That last 5 percent of what a teacher says, though, is gold. There are a handful of lessons, lectures and sermons from various teachers and pastors over the years that I still quote. One of those was from Mr. Furgeson, my U.S. History teacher in high school.

It was early in the year, and he offered a way for us to think about history. In every conflict, each party has a position. This is the thing a party says they want, and it usually conflicts with what the other parties involved say they want. A classic example from MIT imagines that two chefs want the last available orange in the kitchen. The position of both chefs is, "I want the orange." The conflict is obvious: two chefs want an orange, and there is only one orange.
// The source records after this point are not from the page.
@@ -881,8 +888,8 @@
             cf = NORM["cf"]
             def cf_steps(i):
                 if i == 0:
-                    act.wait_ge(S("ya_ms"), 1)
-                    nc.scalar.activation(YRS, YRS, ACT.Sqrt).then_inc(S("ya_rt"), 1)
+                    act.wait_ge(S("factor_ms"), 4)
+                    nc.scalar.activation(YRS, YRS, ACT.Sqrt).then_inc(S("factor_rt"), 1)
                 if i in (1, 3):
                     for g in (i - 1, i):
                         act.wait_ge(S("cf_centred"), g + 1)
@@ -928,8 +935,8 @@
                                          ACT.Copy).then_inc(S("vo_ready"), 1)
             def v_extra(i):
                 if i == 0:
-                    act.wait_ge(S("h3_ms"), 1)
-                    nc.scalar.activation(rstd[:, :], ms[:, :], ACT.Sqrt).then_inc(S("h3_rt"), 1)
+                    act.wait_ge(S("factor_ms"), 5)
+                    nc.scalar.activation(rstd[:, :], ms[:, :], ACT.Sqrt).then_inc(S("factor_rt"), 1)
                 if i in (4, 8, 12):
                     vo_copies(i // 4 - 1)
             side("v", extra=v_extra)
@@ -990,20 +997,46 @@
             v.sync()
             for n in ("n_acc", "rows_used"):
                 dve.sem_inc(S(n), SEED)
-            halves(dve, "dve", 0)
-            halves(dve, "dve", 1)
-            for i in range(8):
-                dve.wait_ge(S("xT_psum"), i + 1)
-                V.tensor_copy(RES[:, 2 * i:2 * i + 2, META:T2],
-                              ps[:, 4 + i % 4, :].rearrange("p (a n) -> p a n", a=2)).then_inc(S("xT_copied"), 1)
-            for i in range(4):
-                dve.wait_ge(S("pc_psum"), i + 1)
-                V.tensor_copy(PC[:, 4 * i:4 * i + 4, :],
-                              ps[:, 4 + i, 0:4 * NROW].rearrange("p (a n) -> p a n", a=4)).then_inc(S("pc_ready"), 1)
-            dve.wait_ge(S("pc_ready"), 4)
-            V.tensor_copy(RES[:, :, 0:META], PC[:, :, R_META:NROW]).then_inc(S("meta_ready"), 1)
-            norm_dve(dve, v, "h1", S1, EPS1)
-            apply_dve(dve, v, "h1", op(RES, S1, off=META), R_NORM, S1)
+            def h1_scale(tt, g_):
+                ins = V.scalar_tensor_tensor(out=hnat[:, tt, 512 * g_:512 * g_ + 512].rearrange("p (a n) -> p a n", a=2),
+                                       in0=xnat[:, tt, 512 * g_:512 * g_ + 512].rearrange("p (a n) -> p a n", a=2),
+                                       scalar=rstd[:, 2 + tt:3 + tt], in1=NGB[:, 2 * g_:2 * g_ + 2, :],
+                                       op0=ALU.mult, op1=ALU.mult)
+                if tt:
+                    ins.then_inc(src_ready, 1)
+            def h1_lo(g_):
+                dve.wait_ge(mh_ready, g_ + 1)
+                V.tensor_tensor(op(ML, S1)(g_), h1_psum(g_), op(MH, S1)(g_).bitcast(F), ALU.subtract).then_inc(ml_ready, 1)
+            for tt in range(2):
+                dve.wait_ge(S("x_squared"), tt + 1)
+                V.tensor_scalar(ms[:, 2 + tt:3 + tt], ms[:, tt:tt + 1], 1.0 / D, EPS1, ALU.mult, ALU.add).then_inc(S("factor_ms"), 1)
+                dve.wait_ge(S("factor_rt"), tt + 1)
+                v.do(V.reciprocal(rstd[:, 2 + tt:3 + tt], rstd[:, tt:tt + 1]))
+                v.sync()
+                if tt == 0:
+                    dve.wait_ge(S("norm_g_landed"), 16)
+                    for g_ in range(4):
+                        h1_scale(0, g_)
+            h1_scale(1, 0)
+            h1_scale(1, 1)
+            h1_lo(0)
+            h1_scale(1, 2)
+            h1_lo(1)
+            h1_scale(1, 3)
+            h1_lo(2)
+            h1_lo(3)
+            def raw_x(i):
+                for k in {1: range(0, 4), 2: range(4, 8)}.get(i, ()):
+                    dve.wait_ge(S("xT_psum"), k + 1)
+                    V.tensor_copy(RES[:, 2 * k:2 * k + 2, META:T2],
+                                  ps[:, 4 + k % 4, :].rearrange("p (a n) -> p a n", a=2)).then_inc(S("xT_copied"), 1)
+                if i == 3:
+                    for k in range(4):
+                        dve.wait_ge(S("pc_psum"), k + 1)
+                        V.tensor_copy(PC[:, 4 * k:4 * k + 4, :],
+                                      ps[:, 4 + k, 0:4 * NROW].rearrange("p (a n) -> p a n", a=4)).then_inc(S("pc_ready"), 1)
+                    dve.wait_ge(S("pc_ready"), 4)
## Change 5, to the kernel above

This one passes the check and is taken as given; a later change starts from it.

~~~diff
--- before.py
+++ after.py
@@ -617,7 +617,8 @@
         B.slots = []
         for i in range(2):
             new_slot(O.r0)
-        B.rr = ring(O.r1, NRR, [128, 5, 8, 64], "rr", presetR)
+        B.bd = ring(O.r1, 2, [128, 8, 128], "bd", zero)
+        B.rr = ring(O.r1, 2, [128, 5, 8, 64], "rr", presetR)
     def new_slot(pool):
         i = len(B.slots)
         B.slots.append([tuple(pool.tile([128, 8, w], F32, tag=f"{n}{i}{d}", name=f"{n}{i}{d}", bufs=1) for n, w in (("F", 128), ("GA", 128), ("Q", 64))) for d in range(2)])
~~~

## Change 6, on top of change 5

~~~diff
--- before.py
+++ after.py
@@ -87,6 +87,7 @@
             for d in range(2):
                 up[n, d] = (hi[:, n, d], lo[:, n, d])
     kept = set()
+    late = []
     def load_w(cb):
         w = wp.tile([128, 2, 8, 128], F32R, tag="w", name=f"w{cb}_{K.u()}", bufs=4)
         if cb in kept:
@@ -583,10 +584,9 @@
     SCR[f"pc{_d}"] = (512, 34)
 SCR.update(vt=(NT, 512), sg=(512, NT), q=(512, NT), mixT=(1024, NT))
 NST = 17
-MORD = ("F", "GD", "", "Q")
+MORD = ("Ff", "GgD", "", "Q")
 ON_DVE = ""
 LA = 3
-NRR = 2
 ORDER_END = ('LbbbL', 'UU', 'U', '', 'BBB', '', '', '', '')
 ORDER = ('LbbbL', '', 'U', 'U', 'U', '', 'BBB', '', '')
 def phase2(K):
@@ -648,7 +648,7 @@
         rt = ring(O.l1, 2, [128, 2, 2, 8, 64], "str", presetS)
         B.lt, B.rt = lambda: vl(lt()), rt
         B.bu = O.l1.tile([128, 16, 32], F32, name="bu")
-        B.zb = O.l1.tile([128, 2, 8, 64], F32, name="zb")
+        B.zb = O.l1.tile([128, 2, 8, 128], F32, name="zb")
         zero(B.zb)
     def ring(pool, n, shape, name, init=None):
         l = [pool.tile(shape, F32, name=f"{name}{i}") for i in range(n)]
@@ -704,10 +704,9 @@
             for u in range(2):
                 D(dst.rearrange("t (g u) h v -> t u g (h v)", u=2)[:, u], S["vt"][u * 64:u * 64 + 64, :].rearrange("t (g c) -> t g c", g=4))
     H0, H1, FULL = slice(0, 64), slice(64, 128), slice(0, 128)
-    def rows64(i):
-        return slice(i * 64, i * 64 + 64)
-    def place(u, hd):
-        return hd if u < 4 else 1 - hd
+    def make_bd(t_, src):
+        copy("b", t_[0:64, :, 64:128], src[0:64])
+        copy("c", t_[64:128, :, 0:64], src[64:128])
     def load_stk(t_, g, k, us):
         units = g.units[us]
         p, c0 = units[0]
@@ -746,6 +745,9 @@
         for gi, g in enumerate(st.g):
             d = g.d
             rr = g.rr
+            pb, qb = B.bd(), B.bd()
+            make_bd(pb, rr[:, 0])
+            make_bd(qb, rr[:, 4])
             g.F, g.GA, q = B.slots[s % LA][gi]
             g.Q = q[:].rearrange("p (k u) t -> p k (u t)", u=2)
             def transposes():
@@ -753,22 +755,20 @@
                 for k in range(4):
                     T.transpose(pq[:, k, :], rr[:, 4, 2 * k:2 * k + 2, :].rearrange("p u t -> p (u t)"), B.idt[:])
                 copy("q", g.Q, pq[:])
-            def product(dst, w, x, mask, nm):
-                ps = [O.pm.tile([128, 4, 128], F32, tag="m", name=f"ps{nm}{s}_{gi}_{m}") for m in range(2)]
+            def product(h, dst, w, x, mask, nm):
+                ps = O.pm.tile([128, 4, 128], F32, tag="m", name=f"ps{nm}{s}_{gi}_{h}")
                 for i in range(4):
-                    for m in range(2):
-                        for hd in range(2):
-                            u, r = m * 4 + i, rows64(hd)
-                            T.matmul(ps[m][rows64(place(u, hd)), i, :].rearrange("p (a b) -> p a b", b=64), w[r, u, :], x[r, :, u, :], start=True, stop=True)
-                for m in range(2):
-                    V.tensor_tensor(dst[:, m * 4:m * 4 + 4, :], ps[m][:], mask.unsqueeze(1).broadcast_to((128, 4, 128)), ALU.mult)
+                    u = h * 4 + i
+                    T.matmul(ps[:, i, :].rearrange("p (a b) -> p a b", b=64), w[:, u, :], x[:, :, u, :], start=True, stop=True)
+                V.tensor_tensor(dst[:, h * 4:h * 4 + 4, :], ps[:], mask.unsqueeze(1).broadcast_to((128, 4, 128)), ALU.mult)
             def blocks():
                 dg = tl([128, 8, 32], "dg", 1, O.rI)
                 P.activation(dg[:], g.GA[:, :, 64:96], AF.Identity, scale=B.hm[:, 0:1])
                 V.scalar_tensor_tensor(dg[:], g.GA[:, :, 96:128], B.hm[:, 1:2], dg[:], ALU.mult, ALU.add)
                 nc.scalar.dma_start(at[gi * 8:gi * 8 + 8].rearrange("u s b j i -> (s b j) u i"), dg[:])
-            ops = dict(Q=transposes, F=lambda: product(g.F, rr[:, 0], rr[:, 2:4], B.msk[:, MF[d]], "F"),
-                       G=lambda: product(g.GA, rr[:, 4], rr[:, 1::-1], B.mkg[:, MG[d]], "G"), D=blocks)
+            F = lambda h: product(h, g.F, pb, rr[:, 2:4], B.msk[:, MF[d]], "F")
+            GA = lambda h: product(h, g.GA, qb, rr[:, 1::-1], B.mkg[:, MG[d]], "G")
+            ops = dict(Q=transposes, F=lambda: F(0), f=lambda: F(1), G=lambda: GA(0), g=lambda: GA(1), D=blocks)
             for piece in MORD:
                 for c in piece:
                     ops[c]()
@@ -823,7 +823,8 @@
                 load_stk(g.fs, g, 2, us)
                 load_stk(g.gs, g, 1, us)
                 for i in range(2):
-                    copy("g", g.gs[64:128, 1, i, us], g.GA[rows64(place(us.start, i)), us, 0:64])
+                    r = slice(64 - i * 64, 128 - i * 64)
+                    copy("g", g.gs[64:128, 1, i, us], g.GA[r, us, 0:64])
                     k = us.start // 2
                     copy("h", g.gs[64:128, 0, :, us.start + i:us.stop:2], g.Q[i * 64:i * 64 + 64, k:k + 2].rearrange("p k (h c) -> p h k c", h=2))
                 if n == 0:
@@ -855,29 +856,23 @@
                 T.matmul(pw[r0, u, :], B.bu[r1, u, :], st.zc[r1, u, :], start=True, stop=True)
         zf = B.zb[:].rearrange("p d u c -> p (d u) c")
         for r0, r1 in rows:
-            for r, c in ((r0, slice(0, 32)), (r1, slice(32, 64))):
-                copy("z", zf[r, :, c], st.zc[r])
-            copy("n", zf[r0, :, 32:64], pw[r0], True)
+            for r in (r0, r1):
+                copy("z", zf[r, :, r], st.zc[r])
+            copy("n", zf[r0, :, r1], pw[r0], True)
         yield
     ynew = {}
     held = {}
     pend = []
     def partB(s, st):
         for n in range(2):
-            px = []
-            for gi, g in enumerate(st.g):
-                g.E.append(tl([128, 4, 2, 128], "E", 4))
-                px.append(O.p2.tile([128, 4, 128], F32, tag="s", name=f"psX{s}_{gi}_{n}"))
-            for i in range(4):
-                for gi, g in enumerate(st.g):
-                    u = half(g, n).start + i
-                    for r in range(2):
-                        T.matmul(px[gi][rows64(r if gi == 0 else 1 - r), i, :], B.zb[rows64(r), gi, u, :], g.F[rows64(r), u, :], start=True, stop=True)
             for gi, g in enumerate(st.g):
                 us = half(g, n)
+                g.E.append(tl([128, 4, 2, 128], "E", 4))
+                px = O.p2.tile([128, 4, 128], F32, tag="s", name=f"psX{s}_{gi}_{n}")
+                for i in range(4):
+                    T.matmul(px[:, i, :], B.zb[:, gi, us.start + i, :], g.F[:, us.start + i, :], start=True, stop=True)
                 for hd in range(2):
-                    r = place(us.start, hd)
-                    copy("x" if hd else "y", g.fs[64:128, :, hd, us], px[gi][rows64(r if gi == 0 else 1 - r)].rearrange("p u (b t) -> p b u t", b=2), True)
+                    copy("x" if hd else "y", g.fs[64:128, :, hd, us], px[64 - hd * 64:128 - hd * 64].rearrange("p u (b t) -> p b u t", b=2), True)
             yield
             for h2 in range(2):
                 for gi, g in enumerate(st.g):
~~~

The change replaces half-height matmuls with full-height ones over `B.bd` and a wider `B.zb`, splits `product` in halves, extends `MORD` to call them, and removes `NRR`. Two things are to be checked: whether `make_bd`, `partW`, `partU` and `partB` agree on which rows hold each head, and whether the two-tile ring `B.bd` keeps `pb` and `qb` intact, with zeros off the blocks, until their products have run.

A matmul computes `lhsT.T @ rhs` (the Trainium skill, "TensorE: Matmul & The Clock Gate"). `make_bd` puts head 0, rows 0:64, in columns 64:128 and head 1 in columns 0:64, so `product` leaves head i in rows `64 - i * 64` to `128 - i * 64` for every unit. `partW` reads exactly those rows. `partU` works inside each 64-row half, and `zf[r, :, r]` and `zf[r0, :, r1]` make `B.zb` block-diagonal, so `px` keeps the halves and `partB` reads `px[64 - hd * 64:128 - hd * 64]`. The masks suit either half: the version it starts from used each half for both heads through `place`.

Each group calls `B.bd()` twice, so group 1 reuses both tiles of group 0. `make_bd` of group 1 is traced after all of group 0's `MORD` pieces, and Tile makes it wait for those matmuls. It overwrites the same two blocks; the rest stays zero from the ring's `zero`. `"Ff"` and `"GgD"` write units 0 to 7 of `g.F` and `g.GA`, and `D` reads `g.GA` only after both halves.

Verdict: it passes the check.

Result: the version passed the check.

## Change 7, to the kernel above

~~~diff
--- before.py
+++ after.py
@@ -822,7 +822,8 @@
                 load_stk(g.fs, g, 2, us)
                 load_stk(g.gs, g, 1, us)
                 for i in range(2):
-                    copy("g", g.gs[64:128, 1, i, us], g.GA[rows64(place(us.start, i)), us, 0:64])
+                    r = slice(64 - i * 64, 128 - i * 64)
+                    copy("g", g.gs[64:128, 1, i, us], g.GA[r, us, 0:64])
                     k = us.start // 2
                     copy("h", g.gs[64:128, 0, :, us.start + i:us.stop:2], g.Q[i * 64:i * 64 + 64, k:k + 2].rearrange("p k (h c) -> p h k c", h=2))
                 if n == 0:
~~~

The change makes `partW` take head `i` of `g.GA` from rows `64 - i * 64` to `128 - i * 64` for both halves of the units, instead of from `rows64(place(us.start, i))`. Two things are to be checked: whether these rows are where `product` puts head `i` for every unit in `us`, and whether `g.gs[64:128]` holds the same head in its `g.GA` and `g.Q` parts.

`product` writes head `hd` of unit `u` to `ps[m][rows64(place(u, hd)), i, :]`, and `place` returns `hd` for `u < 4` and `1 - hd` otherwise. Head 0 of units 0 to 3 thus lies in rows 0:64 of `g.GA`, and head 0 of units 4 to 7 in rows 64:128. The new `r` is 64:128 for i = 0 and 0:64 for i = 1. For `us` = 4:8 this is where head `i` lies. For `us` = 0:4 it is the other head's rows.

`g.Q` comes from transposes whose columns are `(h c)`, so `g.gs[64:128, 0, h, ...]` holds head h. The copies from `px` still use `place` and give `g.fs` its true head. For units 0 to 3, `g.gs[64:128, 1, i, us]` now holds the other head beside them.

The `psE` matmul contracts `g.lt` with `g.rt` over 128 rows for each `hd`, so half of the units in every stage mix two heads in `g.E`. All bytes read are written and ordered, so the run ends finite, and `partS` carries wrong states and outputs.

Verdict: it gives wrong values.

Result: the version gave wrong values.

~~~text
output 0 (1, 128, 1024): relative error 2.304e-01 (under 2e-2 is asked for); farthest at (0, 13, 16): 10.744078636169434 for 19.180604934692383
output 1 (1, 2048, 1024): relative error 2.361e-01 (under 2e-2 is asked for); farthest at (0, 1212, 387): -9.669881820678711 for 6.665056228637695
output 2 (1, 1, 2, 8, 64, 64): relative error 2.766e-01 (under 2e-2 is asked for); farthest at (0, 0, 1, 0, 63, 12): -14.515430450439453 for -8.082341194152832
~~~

However, each party has at least one underlying interest. This is the true goal each party hopes will be satisfied by their position. In the chef example, one chef's recipe calls for the juice from one orange while the other chef's recipe calls for the grated rind from one orange. At this point, understanding the interest, the solution is obvious: give the juice from the orange to chef A and give the rind to chef B.

This positions-interests paradigm is as vital to resolving present-day conflicts as it is to understanding historical conflicts, even if interests are sometimes incompatible. It also plays out in the clash of worldviews between Theistic Creationism and modern scientific theories of origins.

There is no easy way to put this: I am a Young-Earth, Theistic Creationist. (I even drive a pickup and own more than one gun!) You may now be thinking one of two things. Either you're cheering that someone in the media is championing your own position, or you've just made an unflattering evaluation of my intelligence.

I haven't always believed this way, though. This position is not the product of pervasive trends in child-rearing. It is the result of careful and measured consideration. Over the next several weeks, I would like to build a case for why it is most reasonable to believe that the universe is relatively young. I'd like to begin, though, by applying this position-interest paradigm to the conflict between worldviews.


I believe the key to the difference between a biblical, young universe view and a more commonly accepted old universe view is in the interest underlying the position. Neil deGrasse Tyson is a brilliant astrophysicist in his own right and an even more brilliant science communicator. In an interview with the titled "A Conversation about Communicating Science," Tyson claimed, "God is an ever-receding pocket of scientific ignorance that's getting smaller and smaller and smaller as time goes on." While he doesn't mind people believing in God, he seems to think that theism necessarily kills curiosity and that theistic thinking is "useless on the frontier of understanding the nature of the world." At its most benign, the conventional scientific thinking of our origins views God as a barrier for understanding the universe instead of the reason for and vehicle by which we understand the universe. Modern scientific thought for at least the past century and a half has worked under the assumption that there is no God, and its agenda has been to consistently propose theories that explain all of existence without relying on God.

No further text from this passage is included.